La Commission nationale de l'informatique et des libertés (CNIL) a publié, le 23 novembre, un grand bilan du début de vie du règlement général sur la protection des données (le fameux RGPD), six mois après entrée en vigueur officielle le 25 mai dernier. L'autorité administrative indépendante en a profité pour faire un point chiffré sur les actions réalisées et les acteurs mobilisés, naturellement de plus en plus nombreux, mais également pour prendre le pouls des Français et évoquer l'avenir de la protection des données.

Les professionnels se mobilisent et veulent être aiguillés

Aujourd'hui en France, 32 000 organismes -personnes physiques et morales confondues- ont désigné un délégué à la protection des données. Depuis l'entrée en vigueur du RGPD, la CNIL a annoncé avoir reçu quelques 1 000 notifications de violations des données, soit environ 7 par jour.

L'autorité a, en parallèle, vu logiquement bondir le nombre de visites sur son site internet (7 millions contre 4,4 millions en 2017). Cette dernière est extrêmement sollicitée depuis ces six derniers mois, avec « une hausse significative des contacts avec les publics, notamment les professionnels : 178 000 appels depuis janvier 2018 et 246 000 consultations des FAQ en ligne » (bien plus qu'en 2017)... La CNIL précise également que le PIA, son logiciel d'analyse de l'impact sur la protection des données, a déjà été téléchargé 130 000 fois.

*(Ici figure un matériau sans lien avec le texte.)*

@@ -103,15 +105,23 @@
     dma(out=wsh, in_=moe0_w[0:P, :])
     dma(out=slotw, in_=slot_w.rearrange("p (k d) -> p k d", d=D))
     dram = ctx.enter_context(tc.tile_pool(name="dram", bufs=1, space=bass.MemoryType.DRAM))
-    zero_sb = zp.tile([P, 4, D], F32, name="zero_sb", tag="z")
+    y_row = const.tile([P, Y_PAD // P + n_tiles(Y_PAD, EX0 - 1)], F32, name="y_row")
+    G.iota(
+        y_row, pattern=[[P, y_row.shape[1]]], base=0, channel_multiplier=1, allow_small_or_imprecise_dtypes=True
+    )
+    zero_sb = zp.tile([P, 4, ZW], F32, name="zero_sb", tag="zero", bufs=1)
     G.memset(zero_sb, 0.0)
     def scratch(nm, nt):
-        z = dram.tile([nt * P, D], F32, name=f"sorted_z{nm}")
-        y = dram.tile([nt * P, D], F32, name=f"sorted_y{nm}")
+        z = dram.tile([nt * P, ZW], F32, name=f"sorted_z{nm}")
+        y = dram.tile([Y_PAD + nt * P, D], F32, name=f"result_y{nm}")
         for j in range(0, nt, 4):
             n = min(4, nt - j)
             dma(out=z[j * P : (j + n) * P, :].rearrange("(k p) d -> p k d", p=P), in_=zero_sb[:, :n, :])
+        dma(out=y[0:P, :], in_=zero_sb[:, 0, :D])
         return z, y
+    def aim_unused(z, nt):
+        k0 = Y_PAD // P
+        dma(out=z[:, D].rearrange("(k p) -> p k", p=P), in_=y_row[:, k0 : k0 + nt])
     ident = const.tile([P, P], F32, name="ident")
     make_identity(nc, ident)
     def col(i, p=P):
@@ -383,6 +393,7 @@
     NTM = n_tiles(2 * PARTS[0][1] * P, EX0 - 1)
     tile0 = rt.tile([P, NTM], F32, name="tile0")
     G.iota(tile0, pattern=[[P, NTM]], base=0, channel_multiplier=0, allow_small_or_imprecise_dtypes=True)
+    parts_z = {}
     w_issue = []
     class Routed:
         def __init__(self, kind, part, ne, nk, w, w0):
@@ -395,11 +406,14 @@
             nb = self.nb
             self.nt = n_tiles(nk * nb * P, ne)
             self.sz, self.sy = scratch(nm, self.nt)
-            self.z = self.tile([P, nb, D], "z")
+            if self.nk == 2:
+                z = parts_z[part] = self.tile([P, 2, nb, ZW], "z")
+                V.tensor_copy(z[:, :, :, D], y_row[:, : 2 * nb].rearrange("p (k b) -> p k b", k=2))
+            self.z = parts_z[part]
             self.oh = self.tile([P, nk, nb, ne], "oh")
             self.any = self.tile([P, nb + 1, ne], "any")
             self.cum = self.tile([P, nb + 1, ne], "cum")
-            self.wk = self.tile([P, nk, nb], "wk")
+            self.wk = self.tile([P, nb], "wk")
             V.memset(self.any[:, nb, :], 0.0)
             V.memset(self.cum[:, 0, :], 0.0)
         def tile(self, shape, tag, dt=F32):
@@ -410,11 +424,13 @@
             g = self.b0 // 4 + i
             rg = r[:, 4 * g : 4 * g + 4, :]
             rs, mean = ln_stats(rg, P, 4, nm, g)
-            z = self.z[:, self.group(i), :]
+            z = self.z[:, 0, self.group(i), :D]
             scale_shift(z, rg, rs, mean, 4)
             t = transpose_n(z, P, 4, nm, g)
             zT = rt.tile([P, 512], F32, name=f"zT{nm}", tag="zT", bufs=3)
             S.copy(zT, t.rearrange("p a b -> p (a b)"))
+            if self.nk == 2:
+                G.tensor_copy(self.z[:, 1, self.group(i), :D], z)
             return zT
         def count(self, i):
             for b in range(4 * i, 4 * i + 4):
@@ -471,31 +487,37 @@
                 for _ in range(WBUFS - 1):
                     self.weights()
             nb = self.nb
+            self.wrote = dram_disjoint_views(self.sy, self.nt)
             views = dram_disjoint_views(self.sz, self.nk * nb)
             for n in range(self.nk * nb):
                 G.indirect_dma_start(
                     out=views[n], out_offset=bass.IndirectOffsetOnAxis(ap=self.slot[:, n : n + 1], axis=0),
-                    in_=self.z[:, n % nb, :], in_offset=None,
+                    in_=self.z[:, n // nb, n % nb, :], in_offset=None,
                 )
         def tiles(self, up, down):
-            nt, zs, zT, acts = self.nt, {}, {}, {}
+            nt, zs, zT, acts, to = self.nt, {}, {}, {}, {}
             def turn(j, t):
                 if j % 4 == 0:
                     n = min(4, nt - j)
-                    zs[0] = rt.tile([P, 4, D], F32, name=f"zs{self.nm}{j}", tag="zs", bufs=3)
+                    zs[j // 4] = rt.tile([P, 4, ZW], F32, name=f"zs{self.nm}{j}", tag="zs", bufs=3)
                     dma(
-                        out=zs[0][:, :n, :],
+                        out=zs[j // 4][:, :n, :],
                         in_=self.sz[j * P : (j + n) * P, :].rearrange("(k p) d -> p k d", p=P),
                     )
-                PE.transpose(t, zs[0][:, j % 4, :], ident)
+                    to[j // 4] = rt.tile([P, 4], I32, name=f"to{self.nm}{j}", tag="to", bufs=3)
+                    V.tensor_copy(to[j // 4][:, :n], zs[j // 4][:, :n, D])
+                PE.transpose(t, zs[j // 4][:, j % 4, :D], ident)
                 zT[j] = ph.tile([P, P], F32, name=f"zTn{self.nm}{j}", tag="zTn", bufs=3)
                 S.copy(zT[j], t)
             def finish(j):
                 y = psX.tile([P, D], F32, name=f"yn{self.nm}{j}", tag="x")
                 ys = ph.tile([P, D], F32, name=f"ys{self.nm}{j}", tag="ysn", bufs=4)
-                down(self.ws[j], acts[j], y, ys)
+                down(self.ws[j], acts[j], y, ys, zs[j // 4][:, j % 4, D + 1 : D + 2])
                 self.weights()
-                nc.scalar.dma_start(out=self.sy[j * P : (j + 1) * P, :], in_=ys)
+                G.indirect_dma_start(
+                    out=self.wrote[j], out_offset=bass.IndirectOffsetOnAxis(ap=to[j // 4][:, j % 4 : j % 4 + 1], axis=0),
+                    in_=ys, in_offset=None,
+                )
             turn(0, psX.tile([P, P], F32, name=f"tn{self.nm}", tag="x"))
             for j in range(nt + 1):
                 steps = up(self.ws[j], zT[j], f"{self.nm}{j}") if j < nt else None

6 000 plaintes déposées auprès de la CNIL depuis le 25 mai 2018

Chez les Français de manière générale, il y a eu ses six derniers mois une vraie prise de conscience autour de la protection des données. Depuis le début de l'année, la CNIL a reçu 9 700 plaintes (dont 6 000 rien que depuis le 25 mai 2018), soit 34% de plus que l'année dernière. La plupart du temps, c'est le droit d'accès à ses données personnelles qui est évoqué, ce à quoi les organismes « n'étaient manifestement pas assez préparés », nous indique la CNIL.

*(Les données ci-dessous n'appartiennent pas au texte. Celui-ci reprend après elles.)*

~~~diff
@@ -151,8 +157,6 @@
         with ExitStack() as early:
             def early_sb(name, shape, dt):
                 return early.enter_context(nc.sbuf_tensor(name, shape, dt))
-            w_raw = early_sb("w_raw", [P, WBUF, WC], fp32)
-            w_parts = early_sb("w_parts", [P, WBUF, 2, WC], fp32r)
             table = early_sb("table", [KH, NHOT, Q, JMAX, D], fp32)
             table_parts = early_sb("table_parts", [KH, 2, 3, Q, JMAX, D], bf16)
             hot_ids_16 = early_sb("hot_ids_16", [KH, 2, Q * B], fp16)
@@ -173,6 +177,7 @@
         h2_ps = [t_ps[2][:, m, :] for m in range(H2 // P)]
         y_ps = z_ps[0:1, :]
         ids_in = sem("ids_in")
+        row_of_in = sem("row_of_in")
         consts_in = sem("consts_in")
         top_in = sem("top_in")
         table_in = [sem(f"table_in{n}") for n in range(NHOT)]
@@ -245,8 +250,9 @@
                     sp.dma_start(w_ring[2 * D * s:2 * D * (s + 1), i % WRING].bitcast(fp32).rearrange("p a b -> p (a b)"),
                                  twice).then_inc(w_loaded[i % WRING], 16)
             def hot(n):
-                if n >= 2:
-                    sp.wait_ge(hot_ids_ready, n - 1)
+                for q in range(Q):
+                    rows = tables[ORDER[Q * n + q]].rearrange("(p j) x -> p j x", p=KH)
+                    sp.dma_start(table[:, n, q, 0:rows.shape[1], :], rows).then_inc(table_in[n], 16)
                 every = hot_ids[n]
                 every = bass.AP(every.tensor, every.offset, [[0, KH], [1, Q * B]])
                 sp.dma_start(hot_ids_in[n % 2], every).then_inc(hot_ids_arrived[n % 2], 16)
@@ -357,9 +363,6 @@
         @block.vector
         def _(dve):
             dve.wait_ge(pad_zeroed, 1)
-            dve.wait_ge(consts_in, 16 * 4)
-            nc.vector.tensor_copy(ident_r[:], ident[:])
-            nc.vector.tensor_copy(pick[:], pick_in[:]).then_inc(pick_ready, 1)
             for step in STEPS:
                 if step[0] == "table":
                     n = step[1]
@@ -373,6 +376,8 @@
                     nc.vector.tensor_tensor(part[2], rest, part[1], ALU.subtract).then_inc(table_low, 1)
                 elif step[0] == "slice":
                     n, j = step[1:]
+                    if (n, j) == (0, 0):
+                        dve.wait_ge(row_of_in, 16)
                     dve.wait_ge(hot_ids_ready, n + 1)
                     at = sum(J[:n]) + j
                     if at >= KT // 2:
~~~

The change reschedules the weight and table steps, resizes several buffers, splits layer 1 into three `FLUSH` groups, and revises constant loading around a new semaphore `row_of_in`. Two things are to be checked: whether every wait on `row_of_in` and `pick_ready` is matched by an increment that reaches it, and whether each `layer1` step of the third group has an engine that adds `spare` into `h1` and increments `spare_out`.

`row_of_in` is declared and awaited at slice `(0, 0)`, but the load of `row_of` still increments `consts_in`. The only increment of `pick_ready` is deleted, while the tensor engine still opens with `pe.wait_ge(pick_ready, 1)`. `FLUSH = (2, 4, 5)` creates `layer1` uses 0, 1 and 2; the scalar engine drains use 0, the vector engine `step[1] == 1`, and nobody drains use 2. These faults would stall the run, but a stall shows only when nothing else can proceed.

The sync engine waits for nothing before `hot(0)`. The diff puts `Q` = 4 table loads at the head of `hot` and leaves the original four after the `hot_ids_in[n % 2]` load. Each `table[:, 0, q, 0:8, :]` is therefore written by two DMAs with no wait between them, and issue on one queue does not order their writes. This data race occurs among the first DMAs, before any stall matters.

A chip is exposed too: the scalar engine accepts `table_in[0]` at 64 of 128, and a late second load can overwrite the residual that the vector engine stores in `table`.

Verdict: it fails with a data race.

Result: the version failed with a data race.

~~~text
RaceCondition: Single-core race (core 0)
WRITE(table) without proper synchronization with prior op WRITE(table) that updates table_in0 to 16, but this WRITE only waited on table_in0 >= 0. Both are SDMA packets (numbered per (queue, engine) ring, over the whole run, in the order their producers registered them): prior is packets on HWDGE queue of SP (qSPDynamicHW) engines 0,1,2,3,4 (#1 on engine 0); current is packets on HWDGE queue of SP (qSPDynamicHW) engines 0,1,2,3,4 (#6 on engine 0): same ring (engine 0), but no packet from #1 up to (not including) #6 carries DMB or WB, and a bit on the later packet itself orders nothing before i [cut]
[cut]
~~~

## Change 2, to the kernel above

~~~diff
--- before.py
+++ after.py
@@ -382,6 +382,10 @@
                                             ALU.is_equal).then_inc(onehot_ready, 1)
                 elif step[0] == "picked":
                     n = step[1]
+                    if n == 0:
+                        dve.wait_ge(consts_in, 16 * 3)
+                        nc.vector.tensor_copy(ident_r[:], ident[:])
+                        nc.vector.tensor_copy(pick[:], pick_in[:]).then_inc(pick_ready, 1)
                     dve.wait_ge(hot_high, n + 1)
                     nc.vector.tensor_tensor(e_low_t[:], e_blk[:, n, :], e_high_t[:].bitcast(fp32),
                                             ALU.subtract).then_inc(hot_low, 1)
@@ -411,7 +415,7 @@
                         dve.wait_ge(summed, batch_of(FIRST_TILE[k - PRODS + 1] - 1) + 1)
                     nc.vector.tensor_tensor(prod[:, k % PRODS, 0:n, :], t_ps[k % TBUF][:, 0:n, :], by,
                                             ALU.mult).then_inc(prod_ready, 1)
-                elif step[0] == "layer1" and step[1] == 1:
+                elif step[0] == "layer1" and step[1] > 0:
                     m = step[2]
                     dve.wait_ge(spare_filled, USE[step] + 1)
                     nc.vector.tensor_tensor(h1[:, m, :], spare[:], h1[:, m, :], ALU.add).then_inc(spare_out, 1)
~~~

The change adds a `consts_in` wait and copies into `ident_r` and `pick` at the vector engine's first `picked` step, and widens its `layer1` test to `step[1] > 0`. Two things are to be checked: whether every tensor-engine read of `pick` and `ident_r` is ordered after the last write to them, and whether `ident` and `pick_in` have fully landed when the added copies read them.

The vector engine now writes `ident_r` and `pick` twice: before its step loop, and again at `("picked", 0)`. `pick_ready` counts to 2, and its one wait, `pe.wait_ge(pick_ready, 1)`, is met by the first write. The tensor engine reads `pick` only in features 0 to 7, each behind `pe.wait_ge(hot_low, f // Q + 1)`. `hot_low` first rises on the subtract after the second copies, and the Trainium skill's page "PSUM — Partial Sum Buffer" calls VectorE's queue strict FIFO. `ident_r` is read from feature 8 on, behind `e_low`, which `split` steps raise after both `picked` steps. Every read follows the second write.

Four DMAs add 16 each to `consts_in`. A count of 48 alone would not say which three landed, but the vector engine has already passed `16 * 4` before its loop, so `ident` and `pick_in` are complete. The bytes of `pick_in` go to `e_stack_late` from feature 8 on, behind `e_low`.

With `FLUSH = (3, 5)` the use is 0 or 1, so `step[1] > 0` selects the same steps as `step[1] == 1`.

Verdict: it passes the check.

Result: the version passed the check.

En outre, le sondage IFOP réalisé en octobre pour le compte de la Commission témoigne de cette volonté des Français à vouloir exercer leurs droits en la matière. 66% d'entre eux se disent plus sensibles que ces dernières années à la protection de leurs données personnelles. La crainte du piratage, du vol de données, les scandales de piratages sur les réseaux sociaux, les spam et les diverses sollicitations commerciales sont les facteurs principaux de cette sensibilisation grandissante.

Un autre chiffre nous intéresse, car il prouve que le RGPD a été bien accueilli. 65% des Français en ont déjà entendu parler. Avouons que cela aurait pu être pire. Petit bémol cependant : à peine un peu plus d'un Français sur deux (54%) estime « comprendre » ce que le règlement a changé sur les droits des personnes et les obligations des professionnels.

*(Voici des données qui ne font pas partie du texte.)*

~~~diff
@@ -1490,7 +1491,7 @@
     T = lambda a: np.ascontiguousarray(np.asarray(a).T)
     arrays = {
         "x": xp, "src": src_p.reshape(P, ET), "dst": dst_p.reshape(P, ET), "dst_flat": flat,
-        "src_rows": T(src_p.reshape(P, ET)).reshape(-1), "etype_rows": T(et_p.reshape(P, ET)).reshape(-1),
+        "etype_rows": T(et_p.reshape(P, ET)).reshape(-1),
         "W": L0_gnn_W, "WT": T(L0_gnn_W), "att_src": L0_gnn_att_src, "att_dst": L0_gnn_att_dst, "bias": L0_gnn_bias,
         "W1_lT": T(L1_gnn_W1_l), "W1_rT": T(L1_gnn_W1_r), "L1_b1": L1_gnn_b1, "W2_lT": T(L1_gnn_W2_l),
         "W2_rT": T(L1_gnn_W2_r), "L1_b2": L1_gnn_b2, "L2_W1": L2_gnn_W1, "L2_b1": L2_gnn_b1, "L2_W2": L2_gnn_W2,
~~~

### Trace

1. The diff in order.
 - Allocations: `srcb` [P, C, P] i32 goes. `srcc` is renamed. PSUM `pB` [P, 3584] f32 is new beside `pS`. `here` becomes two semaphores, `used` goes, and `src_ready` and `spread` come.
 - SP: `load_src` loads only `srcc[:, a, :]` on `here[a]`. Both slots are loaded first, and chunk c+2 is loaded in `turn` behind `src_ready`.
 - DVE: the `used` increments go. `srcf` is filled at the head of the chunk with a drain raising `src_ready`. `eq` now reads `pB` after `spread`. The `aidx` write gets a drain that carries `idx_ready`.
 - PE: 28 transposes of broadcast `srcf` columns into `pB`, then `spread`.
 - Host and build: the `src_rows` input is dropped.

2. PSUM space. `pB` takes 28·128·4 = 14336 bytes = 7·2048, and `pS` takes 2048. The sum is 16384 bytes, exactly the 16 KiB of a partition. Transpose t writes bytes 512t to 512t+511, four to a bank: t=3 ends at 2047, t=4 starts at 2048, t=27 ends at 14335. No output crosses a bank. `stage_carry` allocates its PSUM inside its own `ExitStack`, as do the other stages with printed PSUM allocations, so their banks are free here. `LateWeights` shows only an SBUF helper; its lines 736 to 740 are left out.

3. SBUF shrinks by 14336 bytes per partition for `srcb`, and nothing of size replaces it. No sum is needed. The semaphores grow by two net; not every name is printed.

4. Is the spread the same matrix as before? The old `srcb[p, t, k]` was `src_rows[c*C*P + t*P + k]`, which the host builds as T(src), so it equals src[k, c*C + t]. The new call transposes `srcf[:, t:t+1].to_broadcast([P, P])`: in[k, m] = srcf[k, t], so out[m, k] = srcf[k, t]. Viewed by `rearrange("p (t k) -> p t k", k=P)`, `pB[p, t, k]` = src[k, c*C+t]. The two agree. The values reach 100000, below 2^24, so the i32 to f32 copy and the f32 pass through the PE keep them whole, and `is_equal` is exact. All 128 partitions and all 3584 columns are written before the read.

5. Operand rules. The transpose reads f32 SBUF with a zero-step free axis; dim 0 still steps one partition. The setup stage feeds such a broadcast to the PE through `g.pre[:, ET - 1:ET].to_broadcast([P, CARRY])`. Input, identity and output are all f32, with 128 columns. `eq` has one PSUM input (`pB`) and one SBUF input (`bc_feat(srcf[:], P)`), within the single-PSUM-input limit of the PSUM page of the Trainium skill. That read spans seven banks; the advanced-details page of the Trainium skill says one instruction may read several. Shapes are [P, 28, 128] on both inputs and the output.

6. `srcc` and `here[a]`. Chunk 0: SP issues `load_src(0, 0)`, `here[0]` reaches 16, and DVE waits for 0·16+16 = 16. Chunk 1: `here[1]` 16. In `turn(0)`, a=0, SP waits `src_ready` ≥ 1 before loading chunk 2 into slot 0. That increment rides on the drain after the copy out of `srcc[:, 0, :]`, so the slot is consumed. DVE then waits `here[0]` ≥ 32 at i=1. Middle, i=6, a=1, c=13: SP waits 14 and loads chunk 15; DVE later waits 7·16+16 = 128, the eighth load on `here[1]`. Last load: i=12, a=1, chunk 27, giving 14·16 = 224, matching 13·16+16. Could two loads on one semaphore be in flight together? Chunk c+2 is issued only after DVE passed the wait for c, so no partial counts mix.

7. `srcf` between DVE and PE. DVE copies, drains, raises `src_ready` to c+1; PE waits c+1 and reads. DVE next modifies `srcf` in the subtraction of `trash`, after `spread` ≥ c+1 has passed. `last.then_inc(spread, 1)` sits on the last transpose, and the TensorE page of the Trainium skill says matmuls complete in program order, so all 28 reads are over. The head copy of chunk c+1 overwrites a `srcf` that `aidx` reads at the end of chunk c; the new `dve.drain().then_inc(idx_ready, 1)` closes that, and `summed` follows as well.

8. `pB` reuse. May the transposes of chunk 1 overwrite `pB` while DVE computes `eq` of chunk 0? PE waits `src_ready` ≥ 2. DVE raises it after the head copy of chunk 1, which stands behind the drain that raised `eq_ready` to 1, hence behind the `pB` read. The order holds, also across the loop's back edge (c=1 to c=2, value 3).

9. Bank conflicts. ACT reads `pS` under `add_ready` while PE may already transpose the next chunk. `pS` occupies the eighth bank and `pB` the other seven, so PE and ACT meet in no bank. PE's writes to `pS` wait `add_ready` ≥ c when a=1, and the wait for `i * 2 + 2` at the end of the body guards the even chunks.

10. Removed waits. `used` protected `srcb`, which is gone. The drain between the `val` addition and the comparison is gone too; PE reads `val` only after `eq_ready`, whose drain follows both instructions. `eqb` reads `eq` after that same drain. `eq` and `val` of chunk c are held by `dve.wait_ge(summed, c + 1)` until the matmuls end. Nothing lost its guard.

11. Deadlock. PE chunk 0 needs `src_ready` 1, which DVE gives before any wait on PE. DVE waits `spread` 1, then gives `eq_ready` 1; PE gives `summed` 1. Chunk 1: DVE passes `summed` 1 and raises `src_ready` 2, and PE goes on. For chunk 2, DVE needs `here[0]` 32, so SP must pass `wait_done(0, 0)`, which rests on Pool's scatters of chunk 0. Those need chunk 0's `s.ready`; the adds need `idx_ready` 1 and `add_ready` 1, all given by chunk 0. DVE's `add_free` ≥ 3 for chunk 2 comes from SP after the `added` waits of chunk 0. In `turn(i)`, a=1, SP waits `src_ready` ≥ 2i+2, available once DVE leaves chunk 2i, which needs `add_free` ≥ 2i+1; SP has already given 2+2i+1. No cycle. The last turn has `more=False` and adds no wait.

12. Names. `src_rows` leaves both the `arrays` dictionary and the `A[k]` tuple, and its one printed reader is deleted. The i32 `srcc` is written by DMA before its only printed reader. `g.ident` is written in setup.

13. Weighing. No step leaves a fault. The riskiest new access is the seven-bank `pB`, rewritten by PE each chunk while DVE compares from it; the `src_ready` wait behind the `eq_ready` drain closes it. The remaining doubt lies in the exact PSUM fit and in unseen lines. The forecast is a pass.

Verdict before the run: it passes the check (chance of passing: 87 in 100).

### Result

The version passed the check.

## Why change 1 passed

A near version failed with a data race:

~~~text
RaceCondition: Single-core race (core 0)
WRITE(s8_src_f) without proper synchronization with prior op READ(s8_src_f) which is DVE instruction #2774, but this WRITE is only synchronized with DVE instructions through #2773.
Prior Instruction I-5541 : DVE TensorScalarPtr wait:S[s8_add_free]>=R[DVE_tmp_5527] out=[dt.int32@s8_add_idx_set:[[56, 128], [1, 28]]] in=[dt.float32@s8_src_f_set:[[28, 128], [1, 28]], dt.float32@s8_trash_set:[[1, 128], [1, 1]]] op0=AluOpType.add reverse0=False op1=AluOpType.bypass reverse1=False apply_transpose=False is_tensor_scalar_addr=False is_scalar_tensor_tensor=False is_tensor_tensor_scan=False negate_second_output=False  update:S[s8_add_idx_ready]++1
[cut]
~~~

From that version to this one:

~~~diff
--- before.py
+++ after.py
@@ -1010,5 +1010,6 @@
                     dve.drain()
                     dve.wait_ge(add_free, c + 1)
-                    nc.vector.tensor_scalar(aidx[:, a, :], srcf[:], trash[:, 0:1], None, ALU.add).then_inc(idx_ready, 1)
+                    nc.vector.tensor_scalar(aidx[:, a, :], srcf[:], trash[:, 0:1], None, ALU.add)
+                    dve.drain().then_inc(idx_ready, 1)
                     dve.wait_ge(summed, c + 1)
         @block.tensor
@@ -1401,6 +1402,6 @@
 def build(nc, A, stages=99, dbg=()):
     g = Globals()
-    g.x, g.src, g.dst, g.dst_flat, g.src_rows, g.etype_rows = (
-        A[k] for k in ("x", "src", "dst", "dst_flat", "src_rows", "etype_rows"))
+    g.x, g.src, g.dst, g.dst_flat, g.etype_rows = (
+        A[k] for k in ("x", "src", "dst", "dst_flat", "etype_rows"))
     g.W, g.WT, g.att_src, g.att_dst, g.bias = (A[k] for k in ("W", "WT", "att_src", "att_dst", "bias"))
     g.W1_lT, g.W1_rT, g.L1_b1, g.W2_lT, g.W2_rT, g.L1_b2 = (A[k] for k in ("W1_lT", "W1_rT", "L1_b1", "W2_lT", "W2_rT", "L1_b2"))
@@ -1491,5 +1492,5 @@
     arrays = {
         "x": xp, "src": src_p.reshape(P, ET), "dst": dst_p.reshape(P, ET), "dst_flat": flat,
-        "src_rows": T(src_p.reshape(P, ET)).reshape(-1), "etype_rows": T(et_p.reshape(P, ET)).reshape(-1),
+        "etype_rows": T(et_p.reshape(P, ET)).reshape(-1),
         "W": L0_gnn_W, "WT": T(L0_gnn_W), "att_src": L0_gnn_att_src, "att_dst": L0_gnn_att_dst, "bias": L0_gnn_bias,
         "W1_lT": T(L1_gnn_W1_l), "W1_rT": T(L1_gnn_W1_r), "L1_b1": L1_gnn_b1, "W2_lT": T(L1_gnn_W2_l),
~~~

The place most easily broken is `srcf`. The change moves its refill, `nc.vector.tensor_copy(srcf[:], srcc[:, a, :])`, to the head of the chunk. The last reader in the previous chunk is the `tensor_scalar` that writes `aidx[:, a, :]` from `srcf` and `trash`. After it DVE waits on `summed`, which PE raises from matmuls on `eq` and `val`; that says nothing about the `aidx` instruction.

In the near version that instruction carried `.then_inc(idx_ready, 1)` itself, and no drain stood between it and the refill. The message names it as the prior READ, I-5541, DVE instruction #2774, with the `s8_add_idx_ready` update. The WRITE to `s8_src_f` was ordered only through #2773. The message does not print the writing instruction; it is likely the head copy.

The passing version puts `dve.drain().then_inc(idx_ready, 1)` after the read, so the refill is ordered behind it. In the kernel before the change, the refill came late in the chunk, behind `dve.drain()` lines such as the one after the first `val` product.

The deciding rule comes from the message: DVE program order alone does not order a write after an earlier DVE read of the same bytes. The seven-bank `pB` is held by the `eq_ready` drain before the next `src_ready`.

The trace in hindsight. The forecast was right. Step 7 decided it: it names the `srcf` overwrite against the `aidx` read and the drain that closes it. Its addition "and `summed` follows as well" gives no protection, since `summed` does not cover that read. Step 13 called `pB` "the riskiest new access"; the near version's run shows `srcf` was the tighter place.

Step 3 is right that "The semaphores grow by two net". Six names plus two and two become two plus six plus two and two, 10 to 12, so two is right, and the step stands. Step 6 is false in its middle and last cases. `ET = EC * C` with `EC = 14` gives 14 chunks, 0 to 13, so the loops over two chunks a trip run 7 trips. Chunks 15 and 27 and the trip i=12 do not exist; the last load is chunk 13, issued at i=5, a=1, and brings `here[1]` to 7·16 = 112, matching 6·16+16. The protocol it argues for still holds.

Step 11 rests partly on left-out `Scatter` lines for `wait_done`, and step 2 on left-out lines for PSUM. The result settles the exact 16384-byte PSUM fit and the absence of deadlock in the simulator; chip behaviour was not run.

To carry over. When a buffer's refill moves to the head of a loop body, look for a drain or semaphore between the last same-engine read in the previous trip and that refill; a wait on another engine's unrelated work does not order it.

Le RGPD n'en est qu'à ses prémisses

La CNIL a précisé qu'une ordonnance serait prise avant la fin de l'année, afin d'améliorer la lisibilité du cadre juridique national. Dans le même temps, l'autorité administration indépendante nous informe qu'elle adoptera prochainement un règlement-type biométrie et qu'elle développe actuellement une stratégie à destination des « têtes de réseaux », pour diffuser plus largement les principes RGPD.

À ce titre, un MOCC (une formation en ligne ouverte pour tous) sera déployé au cours du premier trimestre 2019. Un plan d'accompagnement des collectivités territoriales (guide pratique, fiches thématiques, téléservices, sécurité...) verra aussi le jour en 2019.